The entries below contain a stretch that opens with the line containing "nc.vector.tensor_reduce(zmax, pg, AX.X, OP.max)" and closes with the line containing "nc.vector.tensor_tensor(t3, t2[:, c, None, :AW"; set down that stretch exactly, both ends included, and nothing else.

● ● ● ●

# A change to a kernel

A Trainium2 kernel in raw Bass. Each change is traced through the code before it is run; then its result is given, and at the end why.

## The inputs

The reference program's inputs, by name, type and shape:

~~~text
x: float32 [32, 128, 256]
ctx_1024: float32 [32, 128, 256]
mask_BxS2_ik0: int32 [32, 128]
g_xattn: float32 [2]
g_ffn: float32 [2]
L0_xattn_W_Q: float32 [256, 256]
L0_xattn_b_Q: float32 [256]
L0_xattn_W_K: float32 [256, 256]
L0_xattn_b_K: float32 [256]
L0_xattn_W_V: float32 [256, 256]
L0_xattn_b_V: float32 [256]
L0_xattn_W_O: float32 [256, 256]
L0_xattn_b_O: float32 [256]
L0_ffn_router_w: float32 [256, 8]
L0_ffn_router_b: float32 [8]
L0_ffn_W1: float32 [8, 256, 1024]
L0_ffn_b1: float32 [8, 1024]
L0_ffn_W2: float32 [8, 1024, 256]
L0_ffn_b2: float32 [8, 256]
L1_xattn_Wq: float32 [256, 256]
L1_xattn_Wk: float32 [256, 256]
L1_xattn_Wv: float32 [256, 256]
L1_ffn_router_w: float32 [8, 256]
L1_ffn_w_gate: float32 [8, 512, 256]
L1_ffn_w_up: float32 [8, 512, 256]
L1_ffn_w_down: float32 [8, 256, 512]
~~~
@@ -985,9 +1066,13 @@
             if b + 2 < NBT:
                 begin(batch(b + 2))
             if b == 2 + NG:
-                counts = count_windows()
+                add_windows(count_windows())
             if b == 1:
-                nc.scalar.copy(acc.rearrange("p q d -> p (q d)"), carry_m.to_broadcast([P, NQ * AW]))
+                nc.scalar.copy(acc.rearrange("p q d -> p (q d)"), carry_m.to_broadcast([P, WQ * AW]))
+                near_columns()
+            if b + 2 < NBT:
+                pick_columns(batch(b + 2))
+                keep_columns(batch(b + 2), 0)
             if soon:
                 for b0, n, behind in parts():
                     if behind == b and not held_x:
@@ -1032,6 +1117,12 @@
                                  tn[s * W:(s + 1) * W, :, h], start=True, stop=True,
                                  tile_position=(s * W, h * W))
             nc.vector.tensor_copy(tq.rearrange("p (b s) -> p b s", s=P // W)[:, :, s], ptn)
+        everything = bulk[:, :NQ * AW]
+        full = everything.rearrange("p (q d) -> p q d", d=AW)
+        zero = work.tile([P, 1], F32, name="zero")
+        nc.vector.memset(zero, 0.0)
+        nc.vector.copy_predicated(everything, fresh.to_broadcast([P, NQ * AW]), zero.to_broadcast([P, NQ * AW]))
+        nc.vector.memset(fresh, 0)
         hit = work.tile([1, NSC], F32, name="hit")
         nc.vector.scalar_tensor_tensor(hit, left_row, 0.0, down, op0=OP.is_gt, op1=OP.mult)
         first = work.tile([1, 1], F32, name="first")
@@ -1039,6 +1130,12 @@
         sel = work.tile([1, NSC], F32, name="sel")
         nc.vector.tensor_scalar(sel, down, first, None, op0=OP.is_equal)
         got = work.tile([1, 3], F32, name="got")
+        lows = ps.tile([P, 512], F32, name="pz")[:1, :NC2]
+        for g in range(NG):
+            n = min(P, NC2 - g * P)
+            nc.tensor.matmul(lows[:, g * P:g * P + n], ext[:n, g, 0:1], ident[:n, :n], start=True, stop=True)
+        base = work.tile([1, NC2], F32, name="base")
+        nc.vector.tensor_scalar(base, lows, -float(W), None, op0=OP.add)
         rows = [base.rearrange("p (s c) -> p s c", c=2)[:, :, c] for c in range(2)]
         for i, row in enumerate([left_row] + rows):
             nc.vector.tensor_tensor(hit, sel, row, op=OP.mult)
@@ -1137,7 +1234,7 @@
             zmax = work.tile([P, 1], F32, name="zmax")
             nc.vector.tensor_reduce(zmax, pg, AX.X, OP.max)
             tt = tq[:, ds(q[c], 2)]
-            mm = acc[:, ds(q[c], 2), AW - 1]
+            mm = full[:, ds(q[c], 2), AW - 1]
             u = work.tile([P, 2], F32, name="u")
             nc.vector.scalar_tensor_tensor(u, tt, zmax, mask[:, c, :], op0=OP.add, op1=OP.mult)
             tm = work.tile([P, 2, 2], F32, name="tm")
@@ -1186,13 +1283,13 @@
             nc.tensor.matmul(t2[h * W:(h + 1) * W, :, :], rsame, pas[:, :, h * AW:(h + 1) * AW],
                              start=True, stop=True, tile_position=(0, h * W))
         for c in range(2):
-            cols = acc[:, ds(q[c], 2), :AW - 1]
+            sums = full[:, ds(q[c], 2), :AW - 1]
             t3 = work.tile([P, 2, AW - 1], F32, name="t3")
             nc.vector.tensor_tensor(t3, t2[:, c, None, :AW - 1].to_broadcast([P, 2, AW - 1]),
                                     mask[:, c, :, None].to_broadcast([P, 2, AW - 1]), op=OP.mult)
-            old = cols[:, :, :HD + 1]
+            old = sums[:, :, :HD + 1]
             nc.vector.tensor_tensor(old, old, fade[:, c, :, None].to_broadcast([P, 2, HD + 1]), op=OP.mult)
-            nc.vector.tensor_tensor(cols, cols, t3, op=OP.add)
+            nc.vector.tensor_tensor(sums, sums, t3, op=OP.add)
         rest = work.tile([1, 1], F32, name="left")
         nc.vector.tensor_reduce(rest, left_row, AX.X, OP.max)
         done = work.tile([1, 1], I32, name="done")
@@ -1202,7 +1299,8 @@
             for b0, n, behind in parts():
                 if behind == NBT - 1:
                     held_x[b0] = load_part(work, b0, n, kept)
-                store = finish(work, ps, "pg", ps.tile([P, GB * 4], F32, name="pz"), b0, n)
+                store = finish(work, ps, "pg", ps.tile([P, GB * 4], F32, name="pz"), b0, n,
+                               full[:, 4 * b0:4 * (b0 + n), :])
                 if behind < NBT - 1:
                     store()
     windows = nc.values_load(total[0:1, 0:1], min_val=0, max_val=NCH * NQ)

● ● ● ●

Response to this exercise:
             nc.vector.tensor_reduce(zmax, pg, AX.X, OP.max)
             tt = tq[:, ds(q[c], 2)]
-            mm = acc[:, ds(q[c], 2), AW - 1]
+            mm = full[:, ds(q[c], 2), AW - 1]
             u = work.tile([P, 2], F32, name="u")
             nc.vector.scalar_tensor_tensor(u, tt, zmax, mask[:, c, :], op0=OP.add, op1=OP.mult)
             tm = work.tile([P, 2, 2], F32, name="tm")
@@ -1186,13 +1283,13 @@
             nc.tensor.matmul(t2[h * W:(h + 1) * W, :, :], rsame, pas[:, :, h * AW:(h + 1) * AW],
                              start=True, stop=True, tile_position=(0, h * W))
         for c in range(2):
-            cols = acc[:, ds(q[c], 2), :AW - 1]
+            sums = full[:, ds(q[c], 2), :AW - 1]
             t3 = work.tile([P, 2, AW - 1], F32, name="t3")
             nc.vector.tensor_tensor(t3, t2[:, c, None, :AW - 1].to_broadcast([P, 2, AW - 1]),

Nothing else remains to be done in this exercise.